**WORK REQUIRED:**
When the line containing "for odd s>1." appears in the entries below, begin printing there and stop after the line containing "- Even, i≥1: c"; print each of those lines exactly and no other line.

TASK INPUT START

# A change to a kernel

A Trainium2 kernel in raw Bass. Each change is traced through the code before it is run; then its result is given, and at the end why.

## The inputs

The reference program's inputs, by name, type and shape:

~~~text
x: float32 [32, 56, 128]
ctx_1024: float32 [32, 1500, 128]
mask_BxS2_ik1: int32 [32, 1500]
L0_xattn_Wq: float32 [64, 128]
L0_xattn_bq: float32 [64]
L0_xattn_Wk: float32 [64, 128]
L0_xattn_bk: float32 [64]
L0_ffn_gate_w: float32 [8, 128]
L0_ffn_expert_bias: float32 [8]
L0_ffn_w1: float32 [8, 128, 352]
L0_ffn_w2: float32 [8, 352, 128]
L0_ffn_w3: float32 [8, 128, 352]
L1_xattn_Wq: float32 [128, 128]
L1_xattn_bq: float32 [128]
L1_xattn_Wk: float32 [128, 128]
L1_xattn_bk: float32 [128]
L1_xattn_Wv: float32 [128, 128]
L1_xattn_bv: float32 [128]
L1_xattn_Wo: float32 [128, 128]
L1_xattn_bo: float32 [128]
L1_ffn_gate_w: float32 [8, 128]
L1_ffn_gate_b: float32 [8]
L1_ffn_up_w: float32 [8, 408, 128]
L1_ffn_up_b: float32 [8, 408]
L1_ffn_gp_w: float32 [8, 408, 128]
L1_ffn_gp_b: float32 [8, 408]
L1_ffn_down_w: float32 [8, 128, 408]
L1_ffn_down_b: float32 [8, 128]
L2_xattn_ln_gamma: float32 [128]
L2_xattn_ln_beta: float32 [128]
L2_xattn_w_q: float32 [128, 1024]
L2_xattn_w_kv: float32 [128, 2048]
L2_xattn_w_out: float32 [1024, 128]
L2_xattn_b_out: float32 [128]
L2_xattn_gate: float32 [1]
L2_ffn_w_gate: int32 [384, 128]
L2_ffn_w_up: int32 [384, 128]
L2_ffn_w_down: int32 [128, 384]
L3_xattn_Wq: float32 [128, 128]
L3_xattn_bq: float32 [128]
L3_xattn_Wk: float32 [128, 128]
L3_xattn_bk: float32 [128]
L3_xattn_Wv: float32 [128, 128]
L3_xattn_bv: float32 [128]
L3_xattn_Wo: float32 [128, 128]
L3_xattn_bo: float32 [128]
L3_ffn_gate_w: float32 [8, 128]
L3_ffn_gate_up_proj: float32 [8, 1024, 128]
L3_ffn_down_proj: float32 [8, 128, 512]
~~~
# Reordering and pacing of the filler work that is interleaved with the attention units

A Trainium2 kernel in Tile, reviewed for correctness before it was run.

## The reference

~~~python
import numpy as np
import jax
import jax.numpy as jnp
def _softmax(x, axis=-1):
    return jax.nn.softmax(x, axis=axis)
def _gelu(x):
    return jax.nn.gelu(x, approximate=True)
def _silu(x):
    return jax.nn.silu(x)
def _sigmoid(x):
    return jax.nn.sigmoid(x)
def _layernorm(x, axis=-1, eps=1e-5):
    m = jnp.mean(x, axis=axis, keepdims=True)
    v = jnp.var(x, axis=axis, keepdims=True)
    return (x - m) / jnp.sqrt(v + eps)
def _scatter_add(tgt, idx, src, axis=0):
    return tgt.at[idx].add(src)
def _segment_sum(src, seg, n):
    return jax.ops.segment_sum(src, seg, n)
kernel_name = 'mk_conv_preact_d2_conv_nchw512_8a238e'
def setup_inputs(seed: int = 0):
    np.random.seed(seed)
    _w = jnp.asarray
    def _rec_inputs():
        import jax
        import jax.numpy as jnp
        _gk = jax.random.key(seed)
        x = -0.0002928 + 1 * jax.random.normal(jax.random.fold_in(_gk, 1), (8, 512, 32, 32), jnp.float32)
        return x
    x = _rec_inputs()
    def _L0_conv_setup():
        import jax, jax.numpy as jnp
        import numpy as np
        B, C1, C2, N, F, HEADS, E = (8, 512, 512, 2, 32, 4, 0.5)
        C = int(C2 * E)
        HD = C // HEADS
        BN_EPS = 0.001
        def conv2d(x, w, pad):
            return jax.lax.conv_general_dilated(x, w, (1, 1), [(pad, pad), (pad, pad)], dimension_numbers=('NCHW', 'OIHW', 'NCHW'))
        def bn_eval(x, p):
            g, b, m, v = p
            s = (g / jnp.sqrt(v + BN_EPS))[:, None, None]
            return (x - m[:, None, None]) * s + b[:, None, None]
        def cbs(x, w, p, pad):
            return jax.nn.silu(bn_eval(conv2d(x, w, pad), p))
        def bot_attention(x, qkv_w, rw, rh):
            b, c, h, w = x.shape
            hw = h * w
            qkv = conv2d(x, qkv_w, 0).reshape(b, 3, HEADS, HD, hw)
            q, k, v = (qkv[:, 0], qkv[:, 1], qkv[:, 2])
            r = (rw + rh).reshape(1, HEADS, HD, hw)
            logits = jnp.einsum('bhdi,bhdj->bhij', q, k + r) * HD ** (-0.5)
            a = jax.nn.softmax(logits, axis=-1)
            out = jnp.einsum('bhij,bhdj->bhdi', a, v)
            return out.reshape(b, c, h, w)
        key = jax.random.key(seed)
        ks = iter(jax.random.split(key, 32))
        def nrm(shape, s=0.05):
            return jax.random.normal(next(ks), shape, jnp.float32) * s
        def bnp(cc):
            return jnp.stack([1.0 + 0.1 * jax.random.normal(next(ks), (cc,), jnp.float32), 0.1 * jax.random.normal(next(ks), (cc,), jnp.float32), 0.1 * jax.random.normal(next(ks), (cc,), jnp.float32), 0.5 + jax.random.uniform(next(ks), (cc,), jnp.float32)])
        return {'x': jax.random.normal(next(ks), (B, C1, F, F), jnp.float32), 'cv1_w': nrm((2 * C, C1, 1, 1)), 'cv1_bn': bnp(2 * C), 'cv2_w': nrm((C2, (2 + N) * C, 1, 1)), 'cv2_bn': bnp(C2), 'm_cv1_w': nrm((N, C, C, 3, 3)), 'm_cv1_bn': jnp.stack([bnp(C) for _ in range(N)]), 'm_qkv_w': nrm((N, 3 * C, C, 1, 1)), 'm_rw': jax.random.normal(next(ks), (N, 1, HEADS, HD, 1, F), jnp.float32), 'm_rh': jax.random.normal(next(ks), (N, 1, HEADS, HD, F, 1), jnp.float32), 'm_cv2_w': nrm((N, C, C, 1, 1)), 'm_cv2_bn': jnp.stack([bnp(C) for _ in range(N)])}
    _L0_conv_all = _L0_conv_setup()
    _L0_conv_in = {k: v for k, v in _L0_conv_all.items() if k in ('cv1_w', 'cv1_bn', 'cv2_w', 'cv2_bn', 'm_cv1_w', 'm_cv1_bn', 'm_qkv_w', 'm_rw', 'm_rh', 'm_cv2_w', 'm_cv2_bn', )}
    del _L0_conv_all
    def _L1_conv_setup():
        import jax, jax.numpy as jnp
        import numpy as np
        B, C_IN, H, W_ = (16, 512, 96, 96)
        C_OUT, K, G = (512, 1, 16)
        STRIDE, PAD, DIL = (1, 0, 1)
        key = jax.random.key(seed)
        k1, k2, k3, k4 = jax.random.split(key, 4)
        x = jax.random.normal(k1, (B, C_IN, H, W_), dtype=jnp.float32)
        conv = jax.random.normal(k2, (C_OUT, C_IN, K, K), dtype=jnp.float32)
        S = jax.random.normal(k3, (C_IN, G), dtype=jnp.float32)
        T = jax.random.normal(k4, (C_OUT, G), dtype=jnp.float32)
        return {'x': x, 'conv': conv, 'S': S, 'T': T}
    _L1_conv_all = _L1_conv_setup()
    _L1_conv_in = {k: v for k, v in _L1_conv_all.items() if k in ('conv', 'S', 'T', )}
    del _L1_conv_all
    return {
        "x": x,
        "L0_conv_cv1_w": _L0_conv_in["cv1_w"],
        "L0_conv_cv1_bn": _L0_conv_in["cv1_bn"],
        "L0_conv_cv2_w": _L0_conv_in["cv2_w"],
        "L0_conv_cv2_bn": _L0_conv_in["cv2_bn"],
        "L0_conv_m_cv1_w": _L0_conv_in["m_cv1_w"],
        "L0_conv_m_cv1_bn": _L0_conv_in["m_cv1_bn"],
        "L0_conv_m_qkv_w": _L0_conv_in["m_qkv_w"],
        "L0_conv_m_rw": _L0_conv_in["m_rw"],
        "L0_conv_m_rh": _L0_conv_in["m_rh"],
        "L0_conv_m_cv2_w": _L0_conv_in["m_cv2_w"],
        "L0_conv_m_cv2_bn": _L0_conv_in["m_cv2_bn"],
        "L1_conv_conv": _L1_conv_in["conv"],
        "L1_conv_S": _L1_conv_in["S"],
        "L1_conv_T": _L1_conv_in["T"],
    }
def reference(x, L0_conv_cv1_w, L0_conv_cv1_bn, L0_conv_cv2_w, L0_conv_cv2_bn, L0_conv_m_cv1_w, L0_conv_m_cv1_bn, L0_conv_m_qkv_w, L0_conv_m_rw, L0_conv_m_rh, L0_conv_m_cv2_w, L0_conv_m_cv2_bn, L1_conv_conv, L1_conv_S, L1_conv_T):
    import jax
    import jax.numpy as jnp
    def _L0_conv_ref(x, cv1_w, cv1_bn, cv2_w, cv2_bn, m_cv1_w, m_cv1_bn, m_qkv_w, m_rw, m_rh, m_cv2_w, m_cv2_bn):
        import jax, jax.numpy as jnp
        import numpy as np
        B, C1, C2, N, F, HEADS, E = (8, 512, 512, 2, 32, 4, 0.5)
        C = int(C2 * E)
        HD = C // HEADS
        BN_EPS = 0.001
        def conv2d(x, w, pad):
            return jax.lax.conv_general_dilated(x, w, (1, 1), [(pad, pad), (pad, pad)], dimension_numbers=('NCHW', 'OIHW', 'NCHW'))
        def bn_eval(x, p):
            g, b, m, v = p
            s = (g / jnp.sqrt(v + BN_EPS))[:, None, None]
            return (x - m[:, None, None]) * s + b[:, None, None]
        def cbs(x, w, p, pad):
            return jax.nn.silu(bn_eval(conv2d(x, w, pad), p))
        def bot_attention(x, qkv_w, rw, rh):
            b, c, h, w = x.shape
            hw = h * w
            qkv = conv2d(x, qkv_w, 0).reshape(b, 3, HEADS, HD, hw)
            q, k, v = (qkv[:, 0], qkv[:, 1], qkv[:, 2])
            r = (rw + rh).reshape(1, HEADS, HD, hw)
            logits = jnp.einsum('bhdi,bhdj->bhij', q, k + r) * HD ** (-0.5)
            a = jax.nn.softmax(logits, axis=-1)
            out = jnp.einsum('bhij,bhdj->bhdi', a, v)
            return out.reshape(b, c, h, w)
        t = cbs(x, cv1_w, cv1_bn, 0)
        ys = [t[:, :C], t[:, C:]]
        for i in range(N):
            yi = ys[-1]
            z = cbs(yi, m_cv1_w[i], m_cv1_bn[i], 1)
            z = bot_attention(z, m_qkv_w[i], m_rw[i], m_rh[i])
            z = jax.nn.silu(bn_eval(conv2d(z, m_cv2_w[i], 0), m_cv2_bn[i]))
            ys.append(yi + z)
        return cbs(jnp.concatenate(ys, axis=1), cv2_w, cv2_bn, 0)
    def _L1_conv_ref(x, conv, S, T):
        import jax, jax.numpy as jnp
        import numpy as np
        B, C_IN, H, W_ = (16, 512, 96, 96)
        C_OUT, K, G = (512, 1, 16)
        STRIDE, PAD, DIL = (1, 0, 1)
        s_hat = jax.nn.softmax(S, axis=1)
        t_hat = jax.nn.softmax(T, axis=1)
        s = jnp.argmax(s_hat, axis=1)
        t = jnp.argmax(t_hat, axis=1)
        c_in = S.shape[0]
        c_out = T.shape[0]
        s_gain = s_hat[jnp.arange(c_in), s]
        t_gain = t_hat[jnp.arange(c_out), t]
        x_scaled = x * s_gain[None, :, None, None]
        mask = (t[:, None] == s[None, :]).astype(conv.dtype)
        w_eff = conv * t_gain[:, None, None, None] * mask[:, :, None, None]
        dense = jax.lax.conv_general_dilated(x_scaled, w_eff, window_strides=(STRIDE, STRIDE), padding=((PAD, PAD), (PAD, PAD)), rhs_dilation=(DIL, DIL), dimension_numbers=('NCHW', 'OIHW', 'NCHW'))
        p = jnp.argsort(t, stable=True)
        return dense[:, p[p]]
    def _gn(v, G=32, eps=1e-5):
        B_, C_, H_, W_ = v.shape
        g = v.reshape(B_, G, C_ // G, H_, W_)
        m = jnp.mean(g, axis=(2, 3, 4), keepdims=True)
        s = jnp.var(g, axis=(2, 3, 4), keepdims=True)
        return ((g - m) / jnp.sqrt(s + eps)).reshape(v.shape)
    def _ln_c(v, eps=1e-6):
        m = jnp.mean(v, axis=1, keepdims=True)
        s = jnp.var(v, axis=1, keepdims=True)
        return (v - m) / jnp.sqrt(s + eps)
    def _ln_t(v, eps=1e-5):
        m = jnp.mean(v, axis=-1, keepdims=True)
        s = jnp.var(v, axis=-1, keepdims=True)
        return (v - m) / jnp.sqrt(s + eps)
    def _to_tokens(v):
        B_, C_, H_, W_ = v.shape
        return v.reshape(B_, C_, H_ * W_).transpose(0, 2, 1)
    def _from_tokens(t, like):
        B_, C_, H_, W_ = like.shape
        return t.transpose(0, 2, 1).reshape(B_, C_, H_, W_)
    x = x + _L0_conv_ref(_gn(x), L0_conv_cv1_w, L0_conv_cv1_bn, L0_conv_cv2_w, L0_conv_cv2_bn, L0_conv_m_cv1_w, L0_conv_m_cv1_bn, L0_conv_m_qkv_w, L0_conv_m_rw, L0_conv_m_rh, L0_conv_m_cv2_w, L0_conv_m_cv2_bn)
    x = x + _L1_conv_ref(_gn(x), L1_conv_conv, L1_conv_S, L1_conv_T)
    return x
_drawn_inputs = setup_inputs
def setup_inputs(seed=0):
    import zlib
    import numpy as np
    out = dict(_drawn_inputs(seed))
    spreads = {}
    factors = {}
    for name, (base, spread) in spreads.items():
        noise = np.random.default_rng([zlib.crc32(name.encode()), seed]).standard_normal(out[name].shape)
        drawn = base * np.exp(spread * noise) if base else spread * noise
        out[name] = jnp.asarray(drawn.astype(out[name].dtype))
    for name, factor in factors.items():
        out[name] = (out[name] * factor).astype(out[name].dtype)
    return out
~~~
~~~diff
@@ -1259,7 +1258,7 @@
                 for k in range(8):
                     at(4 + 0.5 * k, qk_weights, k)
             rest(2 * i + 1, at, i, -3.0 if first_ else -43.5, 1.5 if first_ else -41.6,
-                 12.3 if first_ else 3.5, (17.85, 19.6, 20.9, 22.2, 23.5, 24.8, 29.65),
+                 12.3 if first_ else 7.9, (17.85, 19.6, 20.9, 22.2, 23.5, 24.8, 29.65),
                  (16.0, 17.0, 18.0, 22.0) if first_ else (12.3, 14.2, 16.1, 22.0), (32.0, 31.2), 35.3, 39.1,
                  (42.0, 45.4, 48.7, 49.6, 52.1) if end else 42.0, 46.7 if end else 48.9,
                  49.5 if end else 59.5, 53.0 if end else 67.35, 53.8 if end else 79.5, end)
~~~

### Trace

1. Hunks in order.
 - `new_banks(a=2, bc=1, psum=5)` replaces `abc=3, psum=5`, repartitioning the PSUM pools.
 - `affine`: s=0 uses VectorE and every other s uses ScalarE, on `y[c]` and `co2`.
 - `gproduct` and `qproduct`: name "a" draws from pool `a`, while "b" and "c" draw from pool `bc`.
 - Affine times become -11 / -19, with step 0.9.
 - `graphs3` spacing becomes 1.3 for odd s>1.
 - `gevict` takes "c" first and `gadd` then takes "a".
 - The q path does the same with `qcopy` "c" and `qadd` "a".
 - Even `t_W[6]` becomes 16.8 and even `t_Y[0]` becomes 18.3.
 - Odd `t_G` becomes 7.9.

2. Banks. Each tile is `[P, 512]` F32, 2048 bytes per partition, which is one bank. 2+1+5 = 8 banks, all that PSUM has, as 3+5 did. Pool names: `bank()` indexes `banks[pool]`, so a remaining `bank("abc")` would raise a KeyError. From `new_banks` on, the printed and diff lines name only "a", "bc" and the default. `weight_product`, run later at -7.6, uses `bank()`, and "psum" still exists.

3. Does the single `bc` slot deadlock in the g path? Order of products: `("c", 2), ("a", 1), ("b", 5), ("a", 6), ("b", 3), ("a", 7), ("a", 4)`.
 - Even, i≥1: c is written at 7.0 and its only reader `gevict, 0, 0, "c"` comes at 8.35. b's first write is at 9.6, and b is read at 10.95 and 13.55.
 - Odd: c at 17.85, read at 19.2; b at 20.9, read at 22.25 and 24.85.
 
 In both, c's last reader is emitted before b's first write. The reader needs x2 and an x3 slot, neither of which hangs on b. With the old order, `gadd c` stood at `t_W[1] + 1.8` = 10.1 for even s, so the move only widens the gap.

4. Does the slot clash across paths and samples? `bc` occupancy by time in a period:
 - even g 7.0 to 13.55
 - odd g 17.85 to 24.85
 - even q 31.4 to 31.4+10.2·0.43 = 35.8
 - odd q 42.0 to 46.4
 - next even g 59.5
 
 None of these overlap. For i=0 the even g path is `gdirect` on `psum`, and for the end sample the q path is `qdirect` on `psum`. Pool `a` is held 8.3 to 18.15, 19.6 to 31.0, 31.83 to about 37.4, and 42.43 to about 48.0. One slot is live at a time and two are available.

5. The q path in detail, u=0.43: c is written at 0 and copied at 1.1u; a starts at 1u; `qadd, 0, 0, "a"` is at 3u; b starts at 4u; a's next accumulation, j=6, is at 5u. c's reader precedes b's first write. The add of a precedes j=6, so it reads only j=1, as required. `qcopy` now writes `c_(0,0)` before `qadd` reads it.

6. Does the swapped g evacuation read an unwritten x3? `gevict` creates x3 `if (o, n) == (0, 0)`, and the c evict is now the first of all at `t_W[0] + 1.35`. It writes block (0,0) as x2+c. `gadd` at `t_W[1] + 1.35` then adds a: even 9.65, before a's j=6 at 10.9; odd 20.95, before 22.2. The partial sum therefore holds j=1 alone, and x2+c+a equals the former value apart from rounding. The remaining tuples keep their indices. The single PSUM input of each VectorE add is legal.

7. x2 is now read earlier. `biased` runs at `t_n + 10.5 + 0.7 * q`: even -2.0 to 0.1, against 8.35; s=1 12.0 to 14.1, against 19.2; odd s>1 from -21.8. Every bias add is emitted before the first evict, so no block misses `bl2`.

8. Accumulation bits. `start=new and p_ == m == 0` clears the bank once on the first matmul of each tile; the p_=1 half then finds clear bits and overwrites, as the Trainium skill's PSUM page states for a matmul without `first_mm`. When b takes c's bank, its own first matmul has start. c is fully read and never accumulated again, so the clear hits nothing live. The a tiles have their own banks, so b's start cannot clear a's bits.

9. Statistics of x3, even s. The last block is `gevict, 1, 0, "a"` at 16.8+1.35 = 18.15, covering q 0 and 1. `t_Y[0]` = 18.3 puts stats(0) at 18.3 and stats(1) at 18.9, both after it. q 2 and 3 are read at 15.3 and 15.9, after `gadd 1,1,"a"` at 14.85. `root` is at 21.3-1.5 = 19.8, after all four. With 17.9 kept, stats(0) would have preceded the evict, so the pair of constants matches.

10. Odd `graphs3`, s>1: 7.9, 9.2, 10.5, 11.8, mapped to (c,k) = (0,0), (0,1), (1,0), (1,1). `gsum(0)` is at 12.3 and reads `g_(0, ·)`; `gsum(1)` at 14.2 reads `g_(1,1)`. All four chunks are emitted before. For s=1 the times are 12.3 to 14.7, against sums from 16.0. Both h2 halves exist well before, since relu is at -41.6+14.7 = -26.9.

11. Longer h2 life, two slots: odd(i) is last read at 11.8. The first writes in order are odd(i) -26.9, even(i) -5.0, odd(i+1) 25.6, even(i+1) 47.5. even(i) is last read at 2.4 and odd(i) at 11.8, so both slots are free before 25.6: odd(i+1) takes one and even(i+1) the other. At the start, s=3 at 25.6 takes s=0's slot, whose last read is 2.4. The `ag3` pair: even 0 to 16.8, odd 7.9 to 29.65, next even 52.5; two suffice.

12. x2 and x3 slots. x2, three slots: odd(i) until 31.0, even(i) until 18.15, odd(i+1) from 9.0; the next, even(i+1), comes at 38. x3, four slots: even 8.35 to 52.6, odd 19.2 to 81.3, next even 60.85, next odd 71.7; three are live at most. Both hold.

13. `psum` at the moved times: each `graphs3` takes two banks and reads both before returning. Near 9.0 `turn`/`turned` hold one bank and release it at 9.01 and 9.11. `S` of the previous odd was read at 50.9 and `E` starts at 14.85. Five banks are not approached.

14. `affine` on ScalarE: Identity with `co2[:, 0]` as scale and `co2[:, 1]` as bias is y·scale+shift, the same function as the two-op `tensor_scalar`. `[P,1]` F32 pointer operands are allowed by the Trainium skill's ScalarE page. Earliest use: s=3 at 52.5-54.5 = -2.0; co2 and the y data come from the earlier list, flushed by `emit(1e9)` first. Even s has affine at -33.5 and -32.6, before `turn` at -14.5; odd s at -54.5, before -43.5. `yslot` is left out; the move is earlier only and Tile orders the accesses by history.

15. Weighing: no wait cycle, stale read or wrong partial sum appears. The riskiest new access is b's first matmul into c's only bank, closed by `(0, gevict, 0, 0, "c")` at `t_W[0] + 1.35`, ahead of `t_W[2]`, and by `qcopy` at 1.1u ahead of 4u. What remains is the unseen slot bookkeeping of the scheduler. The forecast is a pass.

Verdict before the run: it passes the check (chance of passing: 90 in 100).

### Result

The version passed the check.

TASK INPUT END

**ANSWER SPACE:**
 - `graphs3` spacing becomes 1.3 for odd s>1.
 - `gevict` takes "c" first and `gadd` then takes "a".
 - The q path does the same with `qcopy` "c" and `qadd` "a".
 - Even `t_W[6]` becomes 16.8 and even `t_Y[0]` becomes 18.3.
 - Odd `t_G` becomes 7.9.

2. Banks. Each tile is `[P, 512]` F32, 2048 bytes per partition, which is one bank. 2+1+5 = 8 banks, all that PSUM has, as 3+5 did. Pool names: `bank()` indexes `banks[pool]`, so a remaining `bank("abc")` would raise a KeyError. From `new_banks` on, the printed and diff lines name only "a", "bc" and the default. `weight_product`, run later at -7.6, uses `bank()`, and "psum" still exists.

3. Does the single `bc` slot deadlock in the g path? Order of products: `("c", 2), ("a", 1), ("b", 5), ("a", 6), ("b", 3), ("a", 7), ("a", 4)`.
 - Even, i≥1: c is written at 7.0 and its only reader `gevict, 0, 0, "c"` comes at 8.35. b's first write is at 9.6, and b is read at 10.95 and 13.55.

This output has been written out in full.